Deep Memory API
- class deeplake.core.vectorstore.deep_memory.DeepMemory
- __init__(dataset: Dataset, path: Union[str, Path], logger: Logger, embedding_function: Optional[Any] = None, token: Optional[str] = None, creds: Optional[Union[Dict, str]] = None)
Based Deep Memory class to train and evaluate models on DeepMemory managed service.
- Parameters
dataset (Dataset) – deeplake dataset object or path.
path (Union[str, pathlib.Path]) – Path to the dataset.
logger (logging.Logger) – Logger object.
embedding_function (Optional[Any], optional) – Embedding funtion class used to convert queries/documents to embeddings. Defaults to None.
token (Optional[str], optional) – API token for the DeepMemory managed service. Defaults to None.
creds (Optional[Dict[str, Any]], optional) – Credentials to access the dataset. Defaults to None.
- Raises
ImportError – if indra is not installed
Syntax
This page describes ds.query
. DeepMemory is a deep learning model that is trained on the dataset
to improve the search results, by aligning queries with the corpus dataset. It gives up to +22% of recall improvement on an eval dataset.

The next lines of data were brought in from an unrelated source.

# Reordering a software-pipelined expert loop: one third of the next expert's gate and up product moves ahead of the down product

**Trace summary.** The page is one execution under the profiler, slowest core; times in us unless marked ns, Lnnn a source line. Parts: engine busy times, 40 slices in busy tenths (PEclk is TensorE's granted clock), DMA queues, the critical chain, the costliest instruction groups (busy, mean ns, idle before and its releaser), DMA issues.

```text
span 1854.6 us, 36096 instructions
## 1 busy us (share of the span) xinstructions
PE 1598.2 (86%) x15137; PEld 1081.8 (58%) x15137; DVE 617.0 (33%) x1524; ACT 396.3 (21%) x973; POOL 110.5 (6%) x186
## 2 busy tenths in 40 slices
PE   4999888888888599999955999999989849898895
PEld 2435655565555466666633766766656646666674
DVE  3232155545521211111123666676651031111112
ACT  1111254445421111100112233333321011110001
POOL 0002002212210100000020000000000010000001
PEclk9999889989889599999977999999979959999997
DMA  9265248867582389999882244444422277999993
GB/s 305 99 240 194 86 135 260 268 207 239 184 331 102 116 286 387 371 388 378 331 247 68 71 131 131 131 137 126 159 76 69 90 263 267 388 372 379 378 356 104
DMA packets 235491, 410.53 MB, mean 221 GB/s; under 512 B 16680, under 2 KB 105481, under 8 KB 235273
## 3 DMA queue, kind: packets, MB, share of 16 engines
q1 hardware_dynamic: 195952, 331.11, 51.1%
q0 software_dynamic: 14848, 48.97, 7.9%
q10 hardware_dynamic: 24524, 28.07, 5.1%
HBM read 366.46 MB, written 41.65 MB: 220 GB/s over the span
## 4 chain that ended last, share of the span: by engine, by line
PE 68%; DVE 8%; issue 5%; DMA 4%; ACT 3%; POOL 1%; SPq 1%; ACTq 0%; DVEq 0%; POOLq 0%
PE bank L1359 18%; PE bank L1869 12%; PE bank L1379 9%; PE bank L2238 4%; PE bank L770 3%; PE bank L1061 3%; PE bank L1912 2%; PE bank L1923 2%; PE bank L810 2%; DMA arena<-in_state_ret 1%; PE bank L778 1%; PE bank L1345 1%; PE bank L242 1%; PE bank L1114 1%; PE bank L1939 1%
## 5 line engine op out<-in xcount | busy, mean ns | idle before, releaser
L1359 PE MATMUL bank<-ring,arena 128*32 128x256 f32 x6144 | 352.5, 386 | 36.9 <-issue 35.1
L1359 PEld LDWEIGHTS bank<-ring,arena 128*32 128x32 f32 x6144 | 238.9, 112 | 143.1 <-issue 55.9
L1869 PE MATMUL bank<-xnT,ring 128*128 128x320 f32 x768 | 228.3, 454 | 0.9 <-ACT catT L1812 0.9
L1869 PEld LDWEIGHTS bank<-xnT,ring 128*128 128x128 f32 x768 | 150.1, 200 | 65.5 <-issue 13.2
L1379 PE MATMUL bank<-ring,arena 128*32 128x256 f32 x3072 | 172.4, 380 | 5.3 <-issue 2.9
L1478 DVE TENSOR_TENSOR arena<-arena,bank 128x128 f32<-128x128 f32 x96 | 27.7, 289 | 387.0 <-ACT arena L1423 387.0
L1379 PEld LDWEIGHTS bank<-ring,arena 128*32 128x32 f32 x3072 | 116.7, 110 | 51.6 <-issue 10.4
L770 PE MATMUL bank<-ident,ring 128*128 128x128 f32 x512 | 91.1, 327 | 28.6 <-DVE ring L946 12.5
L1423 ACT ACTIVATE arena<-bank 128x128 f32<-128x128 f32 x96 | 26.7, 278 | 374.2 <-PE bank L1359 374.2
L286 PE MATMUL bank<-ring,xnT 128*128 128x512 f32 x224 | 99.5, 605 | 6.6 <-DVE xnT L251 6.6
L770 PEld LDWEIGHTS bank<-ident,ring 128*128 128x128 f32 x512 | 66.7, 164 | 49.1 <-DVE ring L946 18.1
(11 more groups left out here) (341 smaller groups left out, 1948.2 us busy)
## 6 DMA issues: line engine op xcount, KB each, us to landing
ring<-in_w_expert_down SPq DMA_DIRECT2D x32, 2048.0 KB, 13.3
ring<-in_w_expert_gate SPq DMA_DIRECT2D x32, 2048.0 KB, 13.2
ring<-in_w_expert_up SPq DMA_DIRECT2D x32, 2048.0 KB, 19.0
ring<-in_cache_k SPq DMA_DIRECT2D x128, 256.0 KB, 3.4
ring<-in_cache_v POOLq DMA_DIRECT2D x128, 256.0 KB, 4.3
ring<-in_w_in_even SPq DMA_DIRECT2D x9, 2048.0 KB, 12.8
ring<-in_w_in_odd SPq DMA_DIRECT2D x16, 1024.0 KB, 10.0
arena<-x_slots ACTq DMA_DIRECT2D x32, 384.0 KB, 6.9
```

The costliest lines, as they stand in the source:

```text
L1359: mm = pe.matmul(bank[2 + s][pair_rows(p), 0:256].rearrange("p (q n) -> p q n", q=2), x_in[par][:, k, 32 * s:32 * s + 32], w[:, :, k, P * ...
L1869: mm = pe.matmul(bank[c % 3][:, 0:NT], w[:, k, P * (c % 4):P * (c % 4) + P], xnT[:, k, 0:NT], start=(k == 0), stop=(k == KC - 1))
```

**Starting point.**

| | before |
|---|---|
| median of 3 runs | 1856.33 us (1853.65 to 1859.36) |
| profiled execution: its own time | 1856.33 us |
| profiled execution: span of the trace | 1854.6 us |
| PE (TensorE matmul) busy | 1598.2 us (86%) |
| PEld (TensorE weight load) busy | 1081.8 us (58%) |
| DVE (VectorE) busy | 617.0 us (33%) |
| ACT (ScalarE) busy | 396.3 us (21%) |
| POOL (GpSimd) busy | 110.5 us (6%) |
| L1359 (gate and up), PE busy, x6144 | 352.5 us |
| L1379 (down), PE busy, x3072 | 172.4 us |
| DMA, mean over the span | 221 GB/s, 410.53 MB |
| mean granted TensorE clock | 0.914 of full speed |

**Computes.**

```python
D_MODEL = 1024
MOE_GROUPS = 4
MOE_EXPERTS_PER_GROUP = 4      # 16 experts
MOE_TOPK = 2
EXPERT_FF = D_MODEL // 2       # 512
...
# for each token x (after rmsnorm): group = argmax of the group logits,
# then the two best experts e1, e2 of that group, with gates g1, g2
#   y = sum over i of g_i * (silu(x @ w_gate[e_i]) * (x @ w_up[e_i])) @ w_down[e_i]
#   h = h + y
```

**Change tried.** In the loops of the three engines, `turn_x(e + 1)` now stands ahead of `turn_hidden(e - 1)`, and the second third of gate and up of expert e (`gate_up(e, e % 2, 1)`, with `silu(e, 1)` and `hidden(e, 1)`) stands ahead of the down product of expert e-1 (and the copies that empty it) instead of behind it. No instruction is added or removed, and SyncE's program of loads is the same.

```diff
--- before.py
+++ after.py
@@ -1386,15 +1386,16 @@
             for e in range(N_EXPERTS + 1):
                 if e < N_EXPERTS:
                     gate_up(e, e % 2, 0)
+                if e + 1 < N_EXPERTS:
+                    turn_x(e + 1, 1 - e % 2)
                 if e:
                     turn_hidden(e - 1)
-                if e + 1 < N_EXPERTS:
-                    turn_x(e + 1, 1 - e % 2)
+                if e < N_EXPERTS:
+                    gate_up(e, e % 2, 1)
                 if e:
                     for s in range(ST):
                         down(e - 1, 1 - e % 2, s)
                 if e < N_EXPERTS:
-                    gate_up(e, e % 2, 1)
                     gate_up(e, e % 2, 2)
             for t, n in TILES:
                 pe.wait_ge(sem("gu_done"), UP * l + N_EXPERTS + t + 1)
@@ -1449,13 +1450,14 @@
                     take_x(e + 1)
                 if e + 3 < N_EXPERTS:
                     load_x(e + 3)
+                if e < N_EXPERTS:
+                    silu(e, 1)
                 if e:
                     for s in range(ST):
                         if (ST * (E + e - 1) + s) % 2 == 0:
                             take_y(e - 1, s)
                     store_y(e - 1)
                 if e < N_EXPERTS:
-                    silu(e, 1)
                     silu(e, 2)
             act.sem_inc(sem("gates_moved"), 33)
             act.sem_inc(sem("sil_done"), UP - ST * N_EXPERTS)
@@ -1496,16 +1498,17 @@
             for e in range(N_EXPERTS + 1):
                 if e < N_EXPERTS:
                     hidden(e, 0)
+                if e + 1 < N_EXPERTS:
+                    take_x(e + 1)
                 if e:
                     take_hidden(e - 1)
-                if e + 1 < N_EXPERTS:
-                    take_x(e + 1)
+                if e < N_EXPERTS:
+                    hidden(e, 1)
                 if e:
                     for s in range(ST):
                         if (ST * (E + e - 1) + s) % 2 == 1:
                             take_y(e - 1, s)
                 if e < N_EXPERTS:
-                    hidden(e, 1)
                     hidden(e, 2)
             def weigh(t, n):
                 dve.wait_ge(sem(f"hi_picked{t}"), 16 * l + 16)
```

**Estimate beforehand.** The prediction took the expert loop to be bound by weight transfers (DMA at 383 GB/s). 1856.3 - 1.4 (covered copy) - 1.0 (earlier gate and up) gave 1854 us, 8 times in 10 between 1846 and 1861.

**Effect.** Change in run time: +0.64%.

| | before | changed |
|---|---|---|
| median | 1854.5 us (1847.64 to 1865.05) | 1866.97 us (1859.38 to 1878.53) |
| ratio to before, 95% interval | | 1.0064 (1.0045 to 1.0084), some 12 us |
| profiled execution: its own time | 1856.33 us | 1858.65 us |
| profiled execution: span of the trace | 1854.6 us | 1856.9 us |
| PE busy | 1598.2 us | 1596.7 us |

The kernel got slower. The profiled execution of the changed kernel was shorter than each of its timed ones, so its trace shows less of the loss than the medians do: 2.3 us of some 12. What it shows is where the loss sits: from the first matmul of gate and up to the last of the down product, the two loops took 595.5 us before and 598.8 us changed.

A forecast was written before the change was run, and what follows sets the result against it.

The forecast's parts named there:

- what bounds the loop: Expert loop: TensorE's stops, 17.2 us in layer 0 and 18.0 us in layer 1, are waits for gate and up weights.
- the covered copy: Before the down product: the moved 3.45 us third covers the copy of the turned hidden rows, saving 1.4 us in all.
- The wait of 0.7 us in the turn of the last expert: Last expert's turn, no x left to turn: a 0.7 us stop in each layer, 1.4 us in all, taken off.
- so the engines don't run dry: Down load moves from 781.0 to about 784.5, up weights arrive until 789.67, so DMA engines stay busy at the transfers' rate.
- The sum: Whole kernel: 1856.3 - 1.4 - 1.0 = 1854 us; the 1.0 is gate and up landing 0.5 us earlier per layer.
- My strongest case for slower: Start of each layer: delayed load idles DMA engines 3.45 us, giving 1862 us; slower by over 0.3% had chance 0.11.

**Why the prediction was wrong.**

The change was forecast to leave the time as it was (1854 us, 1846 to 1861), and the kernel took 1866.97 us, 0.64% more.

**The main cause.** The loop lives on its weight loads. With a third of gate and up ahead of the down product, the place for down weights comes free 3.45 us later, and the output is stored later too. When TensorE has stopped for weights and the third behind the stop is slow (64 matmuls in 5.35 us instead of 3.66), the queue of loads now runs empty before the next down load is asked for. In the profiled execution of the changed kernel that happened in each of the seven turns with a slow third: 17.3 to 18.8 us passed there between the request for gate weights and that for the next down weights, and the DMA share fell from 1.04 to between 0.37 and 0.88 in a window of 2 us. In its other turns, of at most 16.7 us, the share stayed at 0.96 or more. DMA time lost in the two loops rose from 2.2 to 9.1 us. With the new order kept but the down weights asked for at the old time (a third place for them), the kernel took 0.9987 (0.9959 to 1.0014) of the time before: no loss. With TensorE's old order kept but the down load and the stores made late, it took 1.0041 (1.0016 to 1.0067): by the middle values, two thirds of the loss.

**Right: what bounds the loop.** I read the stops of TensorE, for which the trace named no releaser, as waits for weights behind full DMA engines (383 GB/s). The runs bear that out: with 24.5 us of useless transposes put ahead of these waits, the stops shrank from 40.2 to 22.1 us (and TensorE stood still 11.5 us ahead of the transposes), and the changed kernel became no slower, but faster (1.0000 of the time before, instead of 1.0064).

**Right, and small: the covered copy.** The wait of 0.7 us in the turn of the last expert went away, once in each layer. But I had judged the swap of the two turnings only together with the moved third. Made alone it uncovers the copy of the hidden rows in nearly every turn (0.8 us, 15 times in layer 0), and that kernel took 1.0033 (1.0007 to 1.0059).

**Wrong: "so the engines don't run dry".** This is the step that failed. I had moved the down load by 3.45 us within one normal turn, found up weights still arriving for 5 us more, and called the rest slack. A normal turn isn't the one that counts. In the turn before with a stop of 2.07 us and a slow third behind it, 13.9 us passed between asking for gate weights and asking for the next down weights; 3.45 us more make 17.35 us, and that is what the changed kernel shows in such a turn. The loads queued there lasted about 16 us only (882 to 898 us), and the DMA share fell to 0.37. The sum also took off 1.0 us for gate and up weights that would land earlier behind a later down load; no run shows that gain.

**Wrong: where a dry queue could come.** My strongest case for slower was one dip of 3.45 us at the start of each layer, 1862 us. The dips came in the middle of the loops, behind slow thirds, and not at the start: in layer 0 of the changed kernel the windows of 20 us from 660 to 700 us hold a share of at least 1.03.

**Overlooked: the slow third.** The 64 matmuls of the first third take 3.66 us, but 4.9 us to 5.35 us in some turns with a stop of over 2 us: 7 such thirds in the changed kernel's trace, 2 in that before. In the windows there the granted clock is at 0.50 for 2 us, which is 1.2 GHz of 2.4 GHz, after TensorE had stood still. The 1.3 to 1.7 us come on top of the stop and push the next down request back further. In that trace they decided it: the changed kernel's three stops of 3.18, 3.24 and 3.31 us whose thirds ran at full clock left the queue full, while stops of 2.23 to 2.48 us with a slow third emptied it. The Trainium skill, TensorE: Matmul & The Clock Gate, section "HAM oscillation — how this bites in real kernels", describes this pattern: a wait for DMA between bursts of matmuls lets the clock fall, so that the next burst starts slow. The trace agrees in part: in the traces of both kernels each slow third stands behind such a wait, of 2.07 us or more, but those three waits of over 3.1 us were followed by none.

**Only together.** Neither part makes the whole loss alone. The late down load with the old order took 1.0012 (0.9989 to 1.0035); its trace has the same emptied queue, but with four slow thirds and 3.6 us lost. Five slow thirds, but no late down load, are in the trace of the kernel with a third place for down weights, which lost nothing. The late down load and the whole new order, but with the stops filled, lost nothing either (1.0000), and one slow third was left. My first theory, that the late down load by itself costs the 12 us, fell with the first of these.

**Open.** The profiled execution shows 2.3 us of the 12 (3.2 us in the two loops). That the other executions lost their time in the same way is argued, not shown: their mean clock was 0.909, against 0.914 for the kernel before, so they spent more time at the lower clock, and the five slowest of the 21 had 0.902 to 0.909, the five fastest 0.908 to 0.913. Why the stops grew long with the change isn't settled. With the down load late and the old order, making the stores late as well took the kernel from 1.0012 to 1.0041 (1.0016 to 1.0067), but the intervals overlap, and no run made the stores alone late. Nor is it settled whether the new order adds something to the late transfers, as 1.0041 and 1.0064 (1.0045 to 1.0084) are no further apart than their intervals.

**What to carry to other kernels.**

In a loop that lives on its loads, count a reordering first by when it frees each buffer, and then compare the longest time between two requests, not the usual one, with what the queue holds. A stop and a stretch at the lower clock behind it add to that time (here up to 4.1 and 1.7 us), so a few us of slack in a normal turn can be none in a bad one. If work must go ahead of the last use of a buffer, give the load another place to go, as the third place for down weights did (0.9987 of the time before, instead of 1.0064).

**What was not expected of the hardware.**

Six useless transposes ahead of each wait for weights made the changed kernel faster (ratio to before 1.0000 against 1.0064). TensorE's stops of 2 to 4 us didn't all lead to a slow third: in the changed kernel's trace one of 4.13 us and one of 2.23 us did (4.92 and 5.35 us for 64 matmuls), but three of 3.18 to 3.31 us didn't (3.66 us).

To use deep_memory, please subscribe to our waitlist.
Training
To start training you should first create a vectostore object, and then preprocess the data and use deep memory with it:
>>> from deeplake import VectorStore
>>> db = VectorStore(
... path="hub://{$ORG_ID}/{$DATASET_ID}",
... token=token, # or you can be signed in with CLI
... runtime={"tensor_db": True},
... embedding_function=embedding_function, # function that takes converts texts into embeddings, it is optional and can be provided later
... )
To train a deepmemory model you need to preprocess the dataset so that, corpus
, will become a list of list of tuples, where outer
list corresponds to the query and inner list to the relevant documents. Each tuple should contain the document id (id
tensor from the corpus dataset)
and the relevance score (range is 0-1, where 0 represents unrelated document and 1 related). queries
should be a list of strings.
>>> job_id = db.deep_memory.train(
... corpus: List[List[Tuple[str, float]]] = corpus,
... queries: List[str] = queries,
... embedding_function = embedding_function, # function that takes converts texts into embeddings, it is optional and can be skipped if provided during initialization
... )
Tracking the training progress
job_id
is string, which can be used to track the training progress. You can use db.deep_memory.status(job_id)
to get the status of the job.
when the model is still in pending state (not started yet) you will see the following: >>> db.deep_memory.status(job_id) ————————————————————– | 6508464cd80cab681bfcfff3 | ————————————————————– | status | pending | ————————————————————– | progress | None | ————————————————————– | results | not available yet | ————————————————————–
After some time the model will start training and you will see the following:
>>> db.deep_memory.status(job_id)
--------------------------------------------------------------
| 6508464cd80cab681bfcfff3 |
--------------------------------------------------------------
| status | training |
--------------------------------------------------------------
| progress | eta: 2.5 seconds |
| | recall@10: 0.62% (+0.62%) |
--------------------------------------------------------------
| results | not available yet |
--------------------------------------------------------------
If you want to get all training jobs you can use db.deep_memory.list_jobs()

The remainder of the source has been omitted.